__DATA EXTRACT__
- - - - - - -

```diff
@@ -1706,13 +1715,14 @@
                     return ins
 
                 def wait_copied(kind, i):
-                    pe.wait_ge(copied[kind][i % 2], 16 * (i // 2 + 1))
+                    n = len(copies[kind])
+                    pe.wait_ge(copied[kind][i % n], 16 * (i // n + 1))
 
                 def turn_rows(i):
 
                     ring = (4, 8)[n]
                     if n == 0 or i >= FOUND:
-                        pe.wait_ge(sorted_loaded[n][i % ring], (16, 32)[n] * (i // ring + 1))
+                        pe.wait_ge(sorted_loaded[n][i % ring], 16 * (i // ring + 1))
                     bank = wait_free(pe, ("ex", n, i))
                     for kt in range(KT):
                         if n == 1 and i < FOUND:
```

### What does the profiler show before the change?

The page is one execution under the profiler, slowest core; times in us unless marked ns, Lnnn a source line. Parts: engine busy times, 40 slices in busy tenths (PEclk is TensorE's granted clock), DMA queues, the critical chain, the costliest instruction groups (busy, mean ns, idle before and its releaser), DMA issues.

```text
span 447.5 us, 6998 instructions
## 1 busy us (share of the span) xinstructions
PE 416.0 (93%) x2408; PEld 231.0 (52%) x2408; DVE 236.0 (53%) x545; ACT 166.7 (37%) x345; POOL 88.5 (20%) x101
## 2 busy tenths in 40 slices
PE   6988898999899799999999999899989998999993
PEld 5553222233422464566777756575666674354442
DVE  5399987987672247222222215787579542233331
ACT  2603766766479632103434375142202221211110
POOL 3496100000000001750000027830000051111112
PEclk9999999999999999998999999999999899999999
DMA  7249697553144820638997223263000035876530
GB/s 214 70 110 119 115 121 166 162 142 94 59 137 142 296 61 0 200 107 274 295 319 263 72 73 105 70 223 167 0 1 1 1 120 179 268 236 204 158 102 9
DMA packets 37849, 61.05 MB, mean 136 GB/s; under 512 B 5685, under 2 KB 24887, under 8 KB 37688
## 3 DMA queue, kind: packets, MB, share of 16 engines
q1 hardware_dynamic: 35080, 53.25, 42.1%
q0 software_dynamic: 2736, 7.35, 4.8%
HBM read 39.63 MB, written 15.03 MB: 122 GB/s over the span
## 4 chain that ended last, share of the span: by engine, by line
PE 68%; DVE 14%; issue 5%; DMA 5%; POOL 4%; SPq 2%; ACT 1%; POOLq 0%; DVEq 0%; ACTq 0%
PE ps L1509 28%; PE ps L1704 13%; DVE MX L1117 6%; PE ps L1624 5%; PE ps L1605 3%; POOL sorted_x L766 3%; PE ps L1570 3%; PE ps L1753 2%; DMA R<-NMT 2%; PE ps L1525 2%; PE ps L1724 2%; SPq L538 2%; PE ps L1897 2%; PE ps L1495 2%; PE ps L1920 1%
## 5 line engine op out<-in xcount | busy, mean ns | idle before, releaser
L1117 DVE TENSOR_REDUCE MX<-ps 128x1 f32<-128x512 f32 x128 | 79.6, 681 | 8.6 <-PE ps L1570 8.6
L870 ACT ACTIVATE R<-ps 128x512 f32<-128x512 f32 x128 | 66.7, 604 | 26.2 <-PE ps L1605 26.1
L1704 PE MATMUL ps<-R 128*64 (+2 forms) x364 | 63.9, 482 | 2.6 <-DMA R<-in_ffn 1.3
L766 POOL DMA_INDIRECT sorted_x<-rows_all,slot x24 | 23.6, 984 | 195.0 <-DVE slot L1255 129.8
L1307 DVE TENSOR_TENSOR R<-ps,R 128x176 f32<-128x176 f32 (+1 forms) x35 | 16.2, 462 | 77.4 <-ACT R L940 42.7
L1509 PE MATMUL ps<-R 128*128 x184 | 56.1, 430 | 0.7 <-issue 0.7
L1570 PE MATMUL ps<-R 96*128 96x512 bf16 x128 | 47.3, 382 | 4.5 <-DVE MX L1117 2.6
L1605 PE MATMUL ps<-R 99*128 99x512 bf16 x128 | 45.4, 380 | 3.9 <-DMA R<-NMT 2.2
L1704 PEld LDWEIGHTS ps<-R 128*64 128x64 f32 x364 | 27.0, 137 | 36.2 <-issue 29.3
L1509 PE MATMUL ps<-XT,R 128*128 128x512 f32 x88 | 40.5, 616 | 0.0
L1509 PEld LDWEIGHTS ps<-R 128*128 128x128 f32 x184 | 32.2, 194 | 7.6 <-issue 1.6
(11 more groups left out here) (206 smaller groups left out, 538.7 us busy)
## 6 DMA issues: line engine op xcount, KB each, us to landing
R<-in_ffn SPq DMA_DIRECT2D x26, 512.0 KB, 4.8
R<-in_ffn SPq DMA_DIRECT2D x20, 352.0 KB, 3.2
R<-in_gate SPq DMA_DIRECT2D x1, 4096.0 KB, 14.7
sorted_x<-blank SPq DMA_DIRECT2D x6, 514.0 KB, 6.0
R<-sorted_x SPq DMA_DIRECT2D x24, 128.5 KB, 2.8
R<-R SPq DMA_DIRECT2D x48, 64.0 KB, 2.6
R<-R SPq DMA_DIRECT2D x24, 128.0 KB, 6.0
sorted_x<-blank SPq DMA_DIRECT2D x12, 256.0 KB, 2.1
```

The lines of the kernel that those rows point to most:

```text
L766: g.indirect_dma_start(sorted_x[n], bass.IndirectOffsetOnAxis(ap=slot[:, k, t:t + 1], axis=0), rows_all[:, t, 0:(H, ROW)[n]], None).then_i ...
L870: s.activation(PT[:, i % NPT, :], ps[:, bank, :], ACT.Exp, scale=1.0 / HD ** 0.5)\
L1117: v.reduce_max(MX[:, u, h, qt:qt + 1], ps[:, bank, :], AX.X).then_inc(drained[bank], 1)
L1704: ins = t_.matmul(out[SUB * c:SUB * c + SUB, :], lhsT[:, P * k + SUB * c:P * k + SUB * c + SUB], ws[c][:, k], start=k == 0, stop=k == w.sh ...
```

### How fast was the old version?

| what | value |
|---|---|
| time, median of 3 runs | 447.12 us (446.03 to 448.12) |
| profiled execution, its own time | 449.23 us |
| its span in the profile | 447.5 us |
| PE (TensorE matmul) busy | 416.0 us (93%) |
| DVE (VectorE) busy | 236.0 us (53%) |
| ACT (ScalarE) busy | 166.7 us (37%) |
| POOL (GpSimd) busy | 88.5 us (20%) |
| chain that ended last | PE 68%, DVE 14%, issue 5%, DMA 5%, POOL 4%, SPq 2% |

- - - - - - -

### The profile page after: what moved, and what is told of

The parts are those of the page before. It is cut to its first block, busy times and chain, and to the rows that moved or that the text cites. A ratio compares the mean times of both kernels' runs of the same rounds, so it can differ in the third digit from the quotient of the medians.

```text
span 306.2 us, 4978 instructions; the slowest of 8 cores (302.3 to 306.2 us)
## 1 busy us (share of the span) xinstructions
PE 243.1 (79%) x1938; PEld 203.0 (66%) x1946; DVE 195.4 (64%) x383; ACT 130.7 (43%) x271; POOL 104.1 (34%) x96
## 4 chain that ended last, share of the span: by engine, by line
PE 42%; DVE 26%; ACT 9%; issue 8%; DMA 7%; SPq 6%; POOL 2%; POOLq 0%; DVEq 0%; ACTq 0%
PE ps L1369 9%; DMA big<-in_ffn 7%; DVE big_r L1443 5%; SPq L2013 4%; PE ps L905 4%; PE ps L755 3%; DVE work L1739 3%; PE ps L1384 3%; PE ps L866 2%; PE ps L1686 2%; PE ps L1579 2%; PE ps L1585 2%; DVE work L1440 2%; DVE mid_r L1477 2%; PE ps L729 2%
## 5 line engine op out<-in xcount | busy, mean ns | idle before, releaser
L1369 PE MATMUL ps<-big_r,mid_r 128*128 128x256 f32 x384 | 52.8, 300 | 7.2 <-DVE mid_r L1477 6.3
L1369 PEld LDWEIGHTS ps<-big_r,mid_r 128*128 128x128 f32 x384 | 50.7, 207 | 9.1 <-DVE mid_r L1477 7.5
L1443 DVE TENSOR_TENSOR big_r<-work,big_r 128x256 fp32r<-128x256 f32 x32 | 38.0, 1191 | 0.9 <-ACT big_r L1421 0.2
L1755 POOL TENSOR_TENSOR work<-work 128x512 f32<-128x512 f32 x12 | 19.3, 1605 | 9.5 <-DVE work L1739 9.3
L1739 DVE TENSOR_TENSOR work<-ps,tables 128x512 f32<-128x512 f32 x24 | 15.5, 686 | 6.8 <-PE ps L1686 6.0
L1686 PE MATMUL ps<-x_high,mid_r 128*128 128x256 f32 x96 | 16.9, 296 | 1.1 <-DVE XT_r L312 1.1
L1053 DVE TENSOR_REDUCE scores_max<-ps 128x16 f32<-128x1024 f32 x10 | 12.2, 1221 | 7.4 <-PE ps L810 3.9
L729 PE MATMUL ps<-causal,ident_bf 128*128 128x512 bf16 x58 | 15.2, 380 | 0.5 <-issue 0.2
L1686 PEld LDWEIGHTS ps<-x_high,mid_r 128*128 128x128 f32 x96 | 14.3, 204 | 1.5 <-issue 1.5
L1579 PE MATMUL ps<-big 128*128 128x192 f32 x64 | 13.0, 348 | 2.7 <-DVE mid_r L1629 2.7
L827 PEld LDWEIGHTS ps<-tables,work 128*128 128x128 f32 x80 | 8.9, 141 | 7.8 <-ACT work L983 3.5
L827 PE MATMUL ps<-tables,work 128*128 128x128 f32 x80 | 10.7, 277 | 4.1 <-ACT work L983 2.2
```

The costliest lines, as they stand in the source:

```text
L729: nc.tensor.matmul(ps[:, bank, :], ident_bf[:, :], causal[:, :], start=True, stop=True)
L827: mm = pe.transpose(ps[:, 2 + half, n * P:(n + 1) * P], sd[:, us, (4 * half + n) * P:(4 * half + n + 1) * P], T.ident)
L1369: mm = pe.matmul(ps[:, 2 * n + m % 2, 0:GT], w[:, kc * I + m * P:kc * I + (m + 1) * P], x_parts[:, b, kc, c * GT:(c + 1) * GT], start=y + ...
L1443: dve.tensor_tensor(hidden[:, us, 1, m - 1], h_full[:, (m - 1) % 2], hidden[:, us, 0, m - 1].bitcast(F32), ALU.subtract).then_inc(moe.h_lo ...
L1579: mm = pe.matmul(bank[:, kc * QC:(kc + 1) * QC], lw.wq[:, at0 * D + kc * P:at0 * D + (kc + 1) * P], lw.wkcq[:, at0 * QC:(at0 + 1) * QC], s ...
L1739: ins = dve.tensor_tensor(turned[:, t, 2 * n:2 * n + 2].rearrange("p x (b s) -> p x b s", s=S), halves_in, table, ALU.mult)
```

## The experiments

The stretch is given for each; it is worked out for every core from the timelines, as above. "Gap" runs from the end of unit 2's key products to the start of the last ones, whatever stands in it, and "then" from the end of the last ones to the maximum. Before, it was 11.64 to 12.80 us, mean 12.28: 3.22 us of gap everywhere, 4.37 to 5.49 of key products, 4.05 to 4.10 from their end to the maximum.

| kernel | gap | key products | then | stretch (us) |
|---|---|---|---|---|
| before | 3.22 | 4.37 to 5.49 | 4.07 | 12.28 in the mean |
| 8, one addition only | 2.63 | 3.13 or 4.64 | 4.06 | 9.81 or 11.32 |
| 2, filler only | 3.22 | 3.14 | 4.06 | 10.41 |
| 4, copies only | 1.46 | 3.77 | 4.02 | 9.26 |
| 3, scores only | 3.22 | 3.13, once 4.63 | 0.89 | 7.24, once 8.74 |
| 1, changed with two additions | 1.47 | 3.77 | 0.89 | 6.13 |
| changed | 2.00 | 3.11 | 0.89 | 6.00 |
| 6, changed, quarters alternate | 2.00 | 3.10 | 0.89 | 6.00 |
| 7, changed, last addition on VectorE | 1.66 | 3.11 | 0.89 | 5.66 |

- - - - - - -

__DIRECTIONS FOR THIS TASK__
All lines of the listing holding the string "each" must be returned, copied as they stand.

__PROBLEM SOLUTION__
## 6 DMA issues: line engine op xcount, KB each, us to landing
The stretch is given for each; it is worked out for every core from the timelines, as above. "Gap" runs from the end of unit 2's key products to the start of the last ones, whatever stands in it, and "then" from the end of the last ones to the maximum. Before, it was 11.64 to 12.80 us, mean 12.28: 3.22 us of gap everywhere, 4.37 to 5.49 of key products, 4.05 to 4.10 from their end to the maximum.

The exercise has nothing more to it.